Pukul 09.00 Wita, kami bersiap berangkat menuju Kecamatan Bayan. Sebelum berangkat, kami bertanya-tanya akan ketemu siapa di sana (maksudnya orang yang dikenal). Pertanyaan kami itu terjawab dengan cepat. Setiba kami di Segenter pukul 11.25 Wita, kami langsung menjumpai bapak-bapak yang sedang asyik ngopi di warung. Kami langsung memesan kopi dan bersalaman dengan bapak-bapak tersebut. Mereka menanyakan dari mana kami berasal, kami memperkenalkan nama kami dan asal kami kepadanya.

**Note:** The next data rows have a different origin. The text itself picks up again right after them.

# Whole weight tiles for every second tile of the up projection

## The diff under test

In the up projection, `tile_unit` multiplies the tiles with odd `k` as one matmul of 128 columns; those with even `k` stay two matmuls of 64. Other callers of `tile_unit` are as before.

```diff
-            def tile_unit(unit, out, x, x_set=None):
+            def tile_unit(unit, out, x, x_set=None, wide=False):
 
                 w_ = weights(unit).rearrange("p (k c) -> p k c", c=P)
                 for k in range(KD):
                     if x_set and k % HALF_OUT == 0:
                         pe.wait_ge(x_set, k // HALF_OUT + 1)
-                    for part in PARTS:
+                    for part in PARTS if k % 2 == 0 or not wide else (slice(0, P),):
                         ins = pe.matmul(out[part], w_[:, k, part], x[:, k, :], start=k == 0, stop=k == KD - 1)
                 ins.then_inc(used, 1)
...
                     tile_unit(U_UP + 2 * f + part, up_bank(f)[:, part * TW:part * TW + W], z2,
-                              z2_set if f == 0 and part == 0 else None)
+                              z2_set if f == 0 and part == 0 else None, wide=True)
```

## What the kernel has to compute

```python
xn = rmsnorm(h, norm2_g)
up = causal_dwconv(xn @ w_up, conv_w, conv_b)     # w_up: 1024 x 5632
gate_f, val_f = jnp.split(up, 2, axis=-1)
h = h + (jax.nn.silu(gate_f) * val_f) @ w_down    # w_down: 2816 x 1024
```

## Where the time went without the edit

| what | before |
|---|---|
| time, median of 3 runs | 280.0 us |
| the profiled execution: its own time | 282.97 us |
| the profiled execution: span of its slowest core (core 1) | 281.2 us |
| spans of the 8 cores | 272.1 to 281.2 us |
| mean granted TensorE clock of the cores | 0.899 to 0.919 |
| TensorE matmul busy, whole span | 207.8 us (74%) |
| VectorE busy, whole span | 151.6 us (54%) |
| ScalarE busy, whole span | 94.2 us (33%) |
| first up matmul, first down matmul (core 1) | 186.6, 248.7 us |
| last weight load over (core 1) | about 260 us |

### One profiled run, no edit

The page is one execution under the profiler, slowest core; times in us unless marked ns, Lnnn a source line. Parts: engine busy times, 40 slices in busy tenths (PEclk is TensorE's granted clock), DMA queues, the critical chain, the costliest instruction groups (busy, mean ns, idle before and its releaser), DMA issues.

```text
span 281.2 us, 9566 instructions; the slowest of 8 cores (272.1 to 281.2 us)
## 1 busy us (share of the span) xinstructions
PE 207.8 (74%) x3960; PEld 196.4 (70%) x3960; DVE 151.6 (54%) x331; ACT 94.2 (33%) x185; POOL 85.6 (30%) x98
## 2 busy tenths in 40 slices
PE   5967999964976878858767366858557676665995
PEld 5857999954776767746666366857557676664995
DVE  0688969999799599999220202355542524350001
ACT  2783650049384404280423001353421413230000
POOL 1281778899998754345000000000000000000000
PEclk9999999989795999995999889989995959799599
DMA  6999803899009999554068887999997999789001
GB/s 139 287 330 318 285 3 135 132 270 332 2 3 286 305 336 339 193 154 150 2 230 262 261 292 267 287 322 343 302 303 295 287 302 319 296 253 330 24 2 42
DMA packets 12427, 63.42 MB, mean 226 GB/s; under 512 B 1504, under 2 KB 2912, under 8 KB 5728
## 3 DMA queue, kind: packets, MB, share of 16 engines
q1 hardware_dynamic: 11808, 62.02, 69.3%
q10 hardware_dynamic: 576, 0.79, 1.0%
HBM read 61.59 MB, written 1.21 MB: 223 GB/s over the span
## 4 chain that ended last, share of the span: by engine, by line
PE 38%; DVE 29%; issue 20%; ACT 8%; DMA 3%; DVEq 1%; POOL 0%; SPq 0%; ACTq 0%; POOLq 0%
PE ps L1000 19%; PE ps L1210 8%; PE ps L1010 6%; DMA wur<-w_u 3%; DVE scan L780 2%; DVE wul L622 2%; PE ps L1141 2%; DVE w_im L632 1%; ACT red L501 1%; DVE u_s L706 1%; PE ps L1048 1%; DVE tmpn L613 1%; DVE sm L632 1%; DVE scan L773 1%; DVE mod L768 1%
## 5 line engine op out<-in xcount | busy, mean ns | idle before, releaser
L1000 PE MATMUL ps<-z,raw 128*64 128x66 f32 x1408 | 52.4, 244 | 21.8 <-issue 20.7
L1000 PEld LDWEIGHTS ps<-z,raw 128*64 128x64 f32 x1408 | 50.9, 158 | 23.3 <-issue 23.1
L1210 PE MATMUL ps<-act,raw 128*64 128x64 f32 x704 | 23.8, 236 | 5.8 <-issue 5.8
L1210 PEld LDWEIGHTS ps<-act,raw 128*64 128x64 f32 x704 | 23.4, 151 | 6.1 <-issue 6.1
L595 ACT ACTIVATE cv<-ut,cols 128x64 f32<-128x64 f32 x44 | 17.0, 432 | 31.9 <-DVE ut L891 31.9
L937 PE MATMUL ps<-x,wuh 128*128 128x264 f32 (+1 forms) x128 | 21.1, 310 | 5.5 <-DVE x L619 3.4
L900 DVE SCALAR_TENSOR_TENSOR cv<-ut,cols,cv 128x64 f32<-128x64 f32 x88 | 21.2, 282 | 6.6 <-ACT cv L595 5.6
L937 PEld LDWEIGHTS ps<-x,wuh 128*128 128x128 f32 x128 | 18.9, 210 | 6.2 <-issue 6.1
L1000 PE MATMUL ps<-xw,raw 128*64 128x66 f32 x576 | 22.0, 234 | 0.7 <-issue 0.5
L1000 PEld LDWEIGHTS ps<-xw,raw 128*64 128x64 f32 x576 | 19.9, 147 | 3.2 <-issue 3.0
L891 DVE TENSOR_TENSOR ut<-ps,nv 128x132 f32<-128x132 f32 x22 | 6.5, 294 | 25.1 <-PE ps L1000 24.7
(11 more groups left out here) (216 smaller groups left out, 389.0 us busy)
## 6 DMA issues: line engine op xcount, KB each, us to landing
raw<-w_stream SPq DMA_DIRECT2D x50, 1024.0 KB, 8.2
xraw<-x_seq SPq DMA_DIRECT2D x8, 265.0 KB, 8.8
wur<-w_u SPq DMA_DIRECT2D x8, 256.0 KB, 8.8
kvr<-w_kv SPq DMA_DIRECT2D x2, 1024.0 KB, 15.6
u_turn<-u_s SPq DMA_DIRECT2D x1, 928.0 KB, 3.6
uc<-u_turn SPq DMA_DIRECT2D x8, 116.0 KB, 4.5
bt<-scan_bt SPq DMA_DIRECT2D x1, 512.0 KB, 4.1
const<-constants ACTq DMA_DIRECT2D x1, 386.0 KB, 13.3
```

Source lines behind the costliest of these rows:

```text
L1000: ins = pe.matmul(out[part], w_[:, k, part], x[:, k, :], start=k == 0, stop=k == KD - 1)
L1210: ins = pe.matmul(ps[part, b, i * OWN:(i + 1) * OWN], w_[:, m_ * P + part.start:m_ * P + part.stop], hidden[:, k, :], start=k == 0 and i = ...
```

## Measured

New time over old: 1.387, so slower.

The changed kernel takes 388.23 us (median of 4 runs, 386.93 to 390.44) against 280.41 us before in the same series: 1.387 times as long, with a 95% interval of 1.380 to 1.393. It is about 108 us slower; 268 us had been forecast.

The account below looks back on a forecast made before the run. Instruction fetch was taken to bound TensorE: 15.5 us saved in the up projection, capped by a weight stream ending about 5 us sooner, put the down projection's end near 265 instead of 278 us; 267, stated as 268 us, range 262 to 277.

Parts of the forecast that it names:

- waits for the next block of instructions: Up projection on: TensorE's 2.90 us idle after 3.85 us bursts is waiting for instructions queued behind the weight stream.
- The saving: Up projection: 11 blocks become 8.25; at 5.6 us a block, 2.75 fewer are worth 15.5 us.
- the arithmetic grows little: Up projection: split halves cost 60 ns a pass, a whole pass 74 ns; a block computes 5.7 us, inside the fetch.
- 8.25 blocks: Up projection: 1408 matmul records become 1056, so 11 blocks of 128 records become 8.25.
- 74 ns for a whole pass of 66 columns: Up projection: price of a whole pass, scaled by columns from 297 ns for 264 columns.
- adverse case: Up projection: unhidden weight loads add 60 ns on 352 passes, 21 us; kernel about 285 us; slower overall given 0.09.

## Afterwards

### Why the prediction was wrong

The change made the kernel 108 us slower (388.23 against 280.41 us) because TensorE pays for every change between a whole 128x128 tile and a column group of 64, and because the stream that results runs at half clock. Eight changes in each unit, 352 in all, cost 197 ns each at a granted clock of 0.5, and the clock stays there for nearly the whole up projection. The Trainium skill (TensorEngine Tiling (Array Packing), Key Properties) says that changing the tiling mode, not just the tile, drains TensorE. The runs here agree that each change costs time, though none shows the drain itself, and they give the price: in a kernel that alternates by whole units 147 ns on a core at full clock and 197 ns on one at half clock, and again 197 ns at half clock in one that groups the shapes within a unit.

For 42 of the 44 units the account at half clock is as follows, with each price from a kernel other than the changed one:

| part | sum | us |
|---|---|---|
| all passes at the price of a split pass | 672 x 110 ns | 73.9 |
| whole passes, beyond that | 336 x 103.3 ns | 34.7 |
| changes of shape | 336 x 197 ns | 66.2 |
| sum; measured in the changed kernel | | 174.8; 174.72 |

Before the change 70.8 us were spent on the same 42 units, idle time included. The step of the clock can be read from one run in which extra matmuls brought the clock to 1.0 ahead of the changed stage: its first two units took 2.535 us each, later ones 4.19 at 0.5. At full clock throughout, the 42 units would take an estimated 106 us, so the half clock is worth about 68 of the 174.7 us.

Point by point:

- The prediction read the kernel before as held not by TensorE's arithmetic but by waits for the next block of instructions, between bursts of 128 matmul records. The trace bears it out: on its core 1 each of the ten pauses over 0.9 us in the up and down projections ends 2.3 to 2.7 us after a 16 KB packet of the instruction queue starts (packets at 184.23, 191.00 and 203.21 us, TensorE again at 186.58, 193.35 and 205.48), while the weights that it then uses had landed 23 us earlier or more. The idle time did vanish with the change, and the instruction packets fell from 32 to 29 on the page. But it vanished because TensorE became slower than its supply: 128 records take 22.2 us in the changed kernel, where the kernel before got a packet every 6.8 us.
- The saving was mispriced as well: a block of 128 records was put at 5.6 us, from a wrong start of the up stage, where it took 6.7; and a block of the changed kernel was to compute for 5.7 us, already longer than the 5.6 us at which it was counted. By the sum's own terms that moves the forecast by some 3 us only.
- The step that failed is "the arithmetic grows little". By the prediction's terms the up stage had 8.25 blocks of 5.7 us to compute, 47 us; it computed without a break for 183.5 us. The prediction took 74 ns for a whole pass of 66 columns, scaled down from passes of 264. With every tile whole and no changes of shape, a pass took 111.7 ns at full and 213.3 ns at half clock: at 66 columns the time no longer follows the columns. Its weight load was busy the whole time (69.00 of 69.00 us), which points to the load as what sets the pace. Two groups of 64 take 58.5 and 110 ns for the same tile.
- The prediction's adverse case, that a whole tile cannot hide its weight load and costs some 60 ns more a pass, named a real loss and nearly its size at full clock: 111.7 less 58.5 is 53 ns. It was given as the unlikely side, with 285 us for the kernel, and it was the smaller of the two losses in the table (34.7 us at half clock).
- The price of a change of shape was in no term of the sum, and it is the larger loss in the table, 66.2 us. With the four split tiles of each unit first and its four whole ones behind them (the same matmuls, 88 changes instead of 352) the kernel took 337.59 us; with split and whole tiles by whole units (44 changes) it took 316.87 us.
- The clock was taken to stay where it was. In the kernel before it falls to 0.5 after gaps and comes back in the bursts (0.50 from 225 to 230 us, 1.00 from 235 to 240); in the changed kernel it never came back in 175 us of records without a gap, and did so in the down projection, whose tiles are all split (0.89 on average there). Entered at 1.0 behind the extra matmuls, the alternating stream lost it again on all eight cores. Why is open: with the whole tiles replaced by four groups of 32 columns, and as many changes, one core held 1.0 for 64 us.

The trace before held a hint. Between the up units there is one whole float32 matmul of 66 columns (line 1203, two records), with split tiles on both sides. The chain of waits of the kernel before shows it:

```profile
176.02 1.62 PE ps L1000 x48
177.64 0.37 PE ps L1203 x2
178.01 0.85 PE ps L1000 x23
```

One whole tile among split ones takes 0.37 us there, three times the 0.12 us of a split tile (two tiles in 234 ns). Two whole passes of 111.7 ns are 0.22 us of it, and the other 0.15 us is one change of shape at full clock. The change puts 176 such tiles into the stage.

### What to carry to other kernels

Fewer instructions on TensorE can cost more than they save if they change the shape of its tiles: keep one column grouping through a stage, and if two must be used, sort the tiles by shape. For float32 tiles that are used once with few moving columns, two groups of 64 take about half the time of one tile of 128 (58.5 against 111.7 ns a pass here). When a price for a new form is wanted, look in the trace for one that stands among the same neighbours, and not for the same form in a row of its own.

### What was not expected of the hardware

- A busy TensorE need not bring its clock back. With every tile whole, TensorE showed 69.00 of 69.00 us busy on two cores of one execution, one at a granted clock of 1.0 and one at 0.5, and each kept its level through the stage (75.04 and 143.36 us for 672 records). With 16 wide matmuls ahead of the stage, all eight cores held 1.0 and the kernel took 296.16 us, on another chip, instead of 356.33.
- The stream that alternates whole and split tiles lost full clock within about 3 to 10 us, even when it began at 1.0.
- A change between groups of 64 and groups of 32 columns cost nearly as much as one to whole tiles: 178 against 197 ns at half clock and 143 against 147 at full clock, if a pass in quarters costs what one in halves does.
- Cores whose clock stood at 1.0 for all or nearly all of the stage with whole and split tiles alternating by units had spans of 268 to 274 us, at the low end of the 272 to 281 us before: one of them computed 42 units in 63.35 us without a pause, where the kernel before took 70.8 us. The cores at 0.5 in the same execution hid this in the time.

Ahmad Ijtihad tengah berbincang dengan warga Segenter

Kami ngobrol panjang dan tidak terasa kami duduk lebih dari 1 jam di warung tersebut, yaa itung-itung kopi segelas habislaaaah. Cerita dari Bapak Sumar yang cukup berpengalaman menjadi penunjuk jalan (Guide), memberikan kami banyak informasi tentang Desa Adat Segenter. Selain cerita Desa Adat Segenter, ia juga menyebutkan beberapa tempat desa adat yang berkaitan di Lombok Utara seperti Semokan, Bayan Beleq, Sesait, Gumantar dan lain-lain.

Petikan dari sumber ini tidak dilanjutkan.